Start of DATA TO EXAMINE
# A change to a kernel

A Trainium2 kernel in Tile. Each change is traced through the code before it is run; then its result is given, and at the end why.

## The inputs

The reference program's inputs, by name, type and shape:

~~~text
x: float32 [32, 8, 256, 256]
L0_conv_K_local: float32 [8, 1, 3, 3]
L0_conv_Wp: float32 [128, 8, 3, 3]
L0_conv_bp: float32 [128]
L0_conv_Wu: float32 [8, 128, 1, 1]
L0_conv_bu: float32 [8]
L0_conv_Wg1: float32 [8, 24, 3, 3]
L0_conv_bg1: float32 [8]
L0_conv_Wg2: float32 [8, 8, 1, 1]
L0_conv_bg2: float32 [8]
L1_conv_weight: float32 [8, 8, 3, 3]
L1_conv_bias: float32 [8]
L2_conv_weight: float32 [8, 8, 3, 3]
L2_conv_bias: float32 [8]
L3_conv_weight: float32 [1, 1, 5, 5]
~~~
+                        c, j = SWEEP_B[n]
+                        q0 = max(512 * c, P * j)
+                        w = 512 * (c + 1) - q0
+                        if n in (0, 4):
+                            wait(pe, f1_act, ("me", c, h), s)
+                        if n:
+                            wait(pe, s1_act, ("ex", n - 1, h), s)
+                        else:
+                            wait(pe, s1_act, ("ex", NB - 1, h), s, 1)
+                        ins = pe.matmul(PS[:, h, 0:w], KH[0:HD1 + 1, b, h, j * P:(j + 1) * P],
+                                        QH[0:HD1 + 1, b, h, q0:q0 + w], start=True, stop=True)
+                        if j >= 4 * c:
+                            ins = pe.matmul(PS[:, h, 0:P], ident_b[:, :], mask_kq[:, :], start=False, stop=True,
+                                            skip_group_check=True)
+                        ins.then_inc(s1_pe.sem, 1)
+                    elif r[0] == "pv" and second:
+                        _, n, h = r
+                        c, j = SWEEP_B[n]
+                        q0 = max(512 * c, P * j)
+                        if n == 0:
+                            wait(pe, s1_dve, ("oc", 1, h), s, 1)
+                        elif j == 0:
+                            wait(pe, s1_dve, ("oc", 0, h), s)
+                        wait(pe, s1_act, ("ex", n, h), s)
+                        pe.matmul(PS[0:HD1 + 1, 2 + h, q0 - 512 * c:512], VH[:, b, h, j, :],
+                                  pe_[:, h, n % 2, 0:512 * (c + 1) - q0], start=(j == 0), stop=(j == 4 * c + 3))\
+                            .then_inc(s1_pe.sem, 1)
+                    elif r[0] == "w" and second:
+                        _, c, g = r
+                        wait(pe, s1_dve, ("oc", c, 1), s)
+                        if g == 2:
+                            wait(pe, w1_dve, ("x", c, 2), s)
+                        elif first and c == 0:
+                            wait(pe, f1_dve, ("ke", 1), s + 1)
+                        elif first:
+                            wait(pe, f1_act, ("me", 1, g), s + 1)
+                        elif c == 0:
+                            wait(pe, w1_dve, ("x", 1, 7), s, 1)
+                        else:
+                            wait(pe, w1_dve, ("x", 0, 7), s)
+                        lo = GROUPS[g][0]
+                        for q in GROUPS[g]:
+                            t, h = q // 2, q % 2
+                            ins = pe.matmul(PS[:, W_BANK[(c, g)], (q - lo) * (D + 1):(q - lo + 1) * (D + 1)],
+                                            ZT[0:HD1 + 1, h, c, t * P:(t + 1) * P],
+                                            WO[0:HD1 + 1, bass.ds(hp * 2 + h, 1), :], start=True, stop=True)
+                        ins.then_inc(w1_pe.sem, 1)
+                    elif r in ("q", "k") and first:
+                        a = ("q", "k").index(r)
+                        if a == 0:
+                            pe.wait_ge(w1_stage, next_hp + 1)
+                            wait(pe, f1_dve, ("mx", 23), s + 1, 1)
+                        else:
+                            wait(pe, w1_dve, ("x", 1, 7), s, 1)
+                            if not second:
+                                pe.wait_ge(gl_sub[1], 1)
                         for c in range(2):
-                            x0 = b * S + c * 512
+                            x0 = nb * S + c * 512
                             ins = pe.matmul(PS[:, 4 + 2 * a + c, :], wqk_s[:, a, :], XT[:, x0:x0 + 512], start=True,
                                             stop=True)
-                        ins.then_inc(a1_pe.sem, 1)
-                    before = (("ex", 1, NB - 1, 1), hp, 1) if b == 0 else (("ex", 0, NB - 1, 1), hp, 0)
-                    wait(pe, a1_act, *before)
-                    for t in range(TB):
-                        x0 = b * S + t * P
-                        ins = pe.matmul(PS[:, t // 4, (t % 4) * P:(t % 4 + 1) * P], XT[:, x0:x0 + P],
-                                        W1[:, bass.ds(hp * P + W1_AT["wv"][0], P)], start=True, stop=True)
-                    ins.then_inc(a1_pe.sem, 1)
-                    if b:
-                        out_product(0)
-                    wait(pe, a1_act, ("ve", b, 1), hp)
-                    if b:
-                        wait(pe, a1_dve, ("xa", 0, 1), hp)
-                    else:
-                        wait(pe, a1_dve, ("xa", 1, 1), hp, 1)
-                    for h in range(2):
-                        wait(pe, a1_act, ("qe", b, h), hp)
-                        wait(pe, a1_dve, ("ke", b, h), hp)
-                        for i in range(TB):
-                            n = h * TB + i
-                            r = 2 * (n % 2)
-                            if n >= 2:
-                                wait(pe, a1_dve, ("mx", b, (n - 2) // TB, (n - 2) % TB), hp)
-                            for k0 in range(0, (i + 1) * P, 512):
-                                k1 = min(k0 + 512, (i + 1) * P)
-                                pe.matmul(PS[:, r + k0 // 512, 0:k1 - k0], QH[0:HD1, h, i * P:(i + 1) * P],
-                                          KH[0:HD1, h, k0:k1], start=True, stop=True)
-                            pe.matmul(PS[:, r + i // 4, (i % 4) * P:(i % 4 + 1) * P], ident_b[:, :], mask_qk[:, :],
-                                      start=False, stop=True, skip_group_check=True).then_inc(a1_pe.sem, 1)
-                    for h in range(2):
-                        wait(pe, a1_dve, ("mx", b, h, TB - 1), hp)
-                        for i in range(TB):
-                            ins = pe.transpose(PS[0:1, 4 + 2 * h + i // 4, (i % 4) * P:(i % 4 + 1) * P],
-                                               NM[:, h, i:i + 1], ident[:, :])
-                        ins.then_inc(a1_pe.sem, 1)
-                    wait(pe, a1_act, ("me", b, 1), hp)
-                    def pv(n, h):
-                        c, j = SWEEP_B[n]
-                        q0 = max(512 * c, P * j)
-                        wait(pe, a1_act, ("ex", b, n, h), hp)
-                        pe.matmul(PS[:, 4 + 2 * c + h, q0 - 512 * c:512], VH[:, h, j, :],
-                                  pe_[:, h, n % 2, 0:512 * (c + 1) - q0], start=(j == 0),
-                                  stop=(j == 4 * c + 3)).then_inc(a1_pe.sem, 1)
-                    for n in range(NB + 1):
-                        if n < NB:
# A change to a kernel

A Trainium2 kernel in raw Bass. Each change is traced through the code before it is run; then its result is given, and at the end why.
End of DATA TO EXAMINE
EXERCISE AIM >> Copy each line holding the word "matmul" from the listing above.

SOLVED PROBLEM >>
+                        ins = pe.matmul(PS[:, h, 0:w], KH[0:HD1 + 1, b, h, j * P:(j + 1) * P],
+                            ins = pe.matmul(PS[:, h, 0:P], ident_b[:, :], mask_kq[:, :], start=False, stop=True,
+                        pe.matmul(PS[0:HD1 + 1, 2 + h, q0 - 512 * c:512], VH[:, b, h, j, :],
+                            ins = pe.matmul(PS[:, W_BANK[(c, g)], (q - lo) * (D + 1):(q - lo + 1) * (D + 1)],
                             ins = pe.matmul(PS[:, 4 + 2 * a + c, :], wqk_s[:, a, :], XT[:, x0:x0 + 512], start=True,
-                        ins = pe.matmul(PS[:, t // 4, (t % 4) * P:(t % 4 + 1) * P], XT[:, x0:x0 + P],
-                                pe.matmul(PS[:, r + k0 // 512, 0:k1 - k0], QH[0:HD1, h, i * P:(i + 1) * P],
-                            pe.matmul(PS[:, r + i // 4, (i % 4) * P:(i % 4 + 1) * P], ident_b[:, :], mask_qk[:, :],
-                        pe.matmul(PS[:, 4 + 2 * c + h, q0 - 512 * c:512], VH[:, h, j, :],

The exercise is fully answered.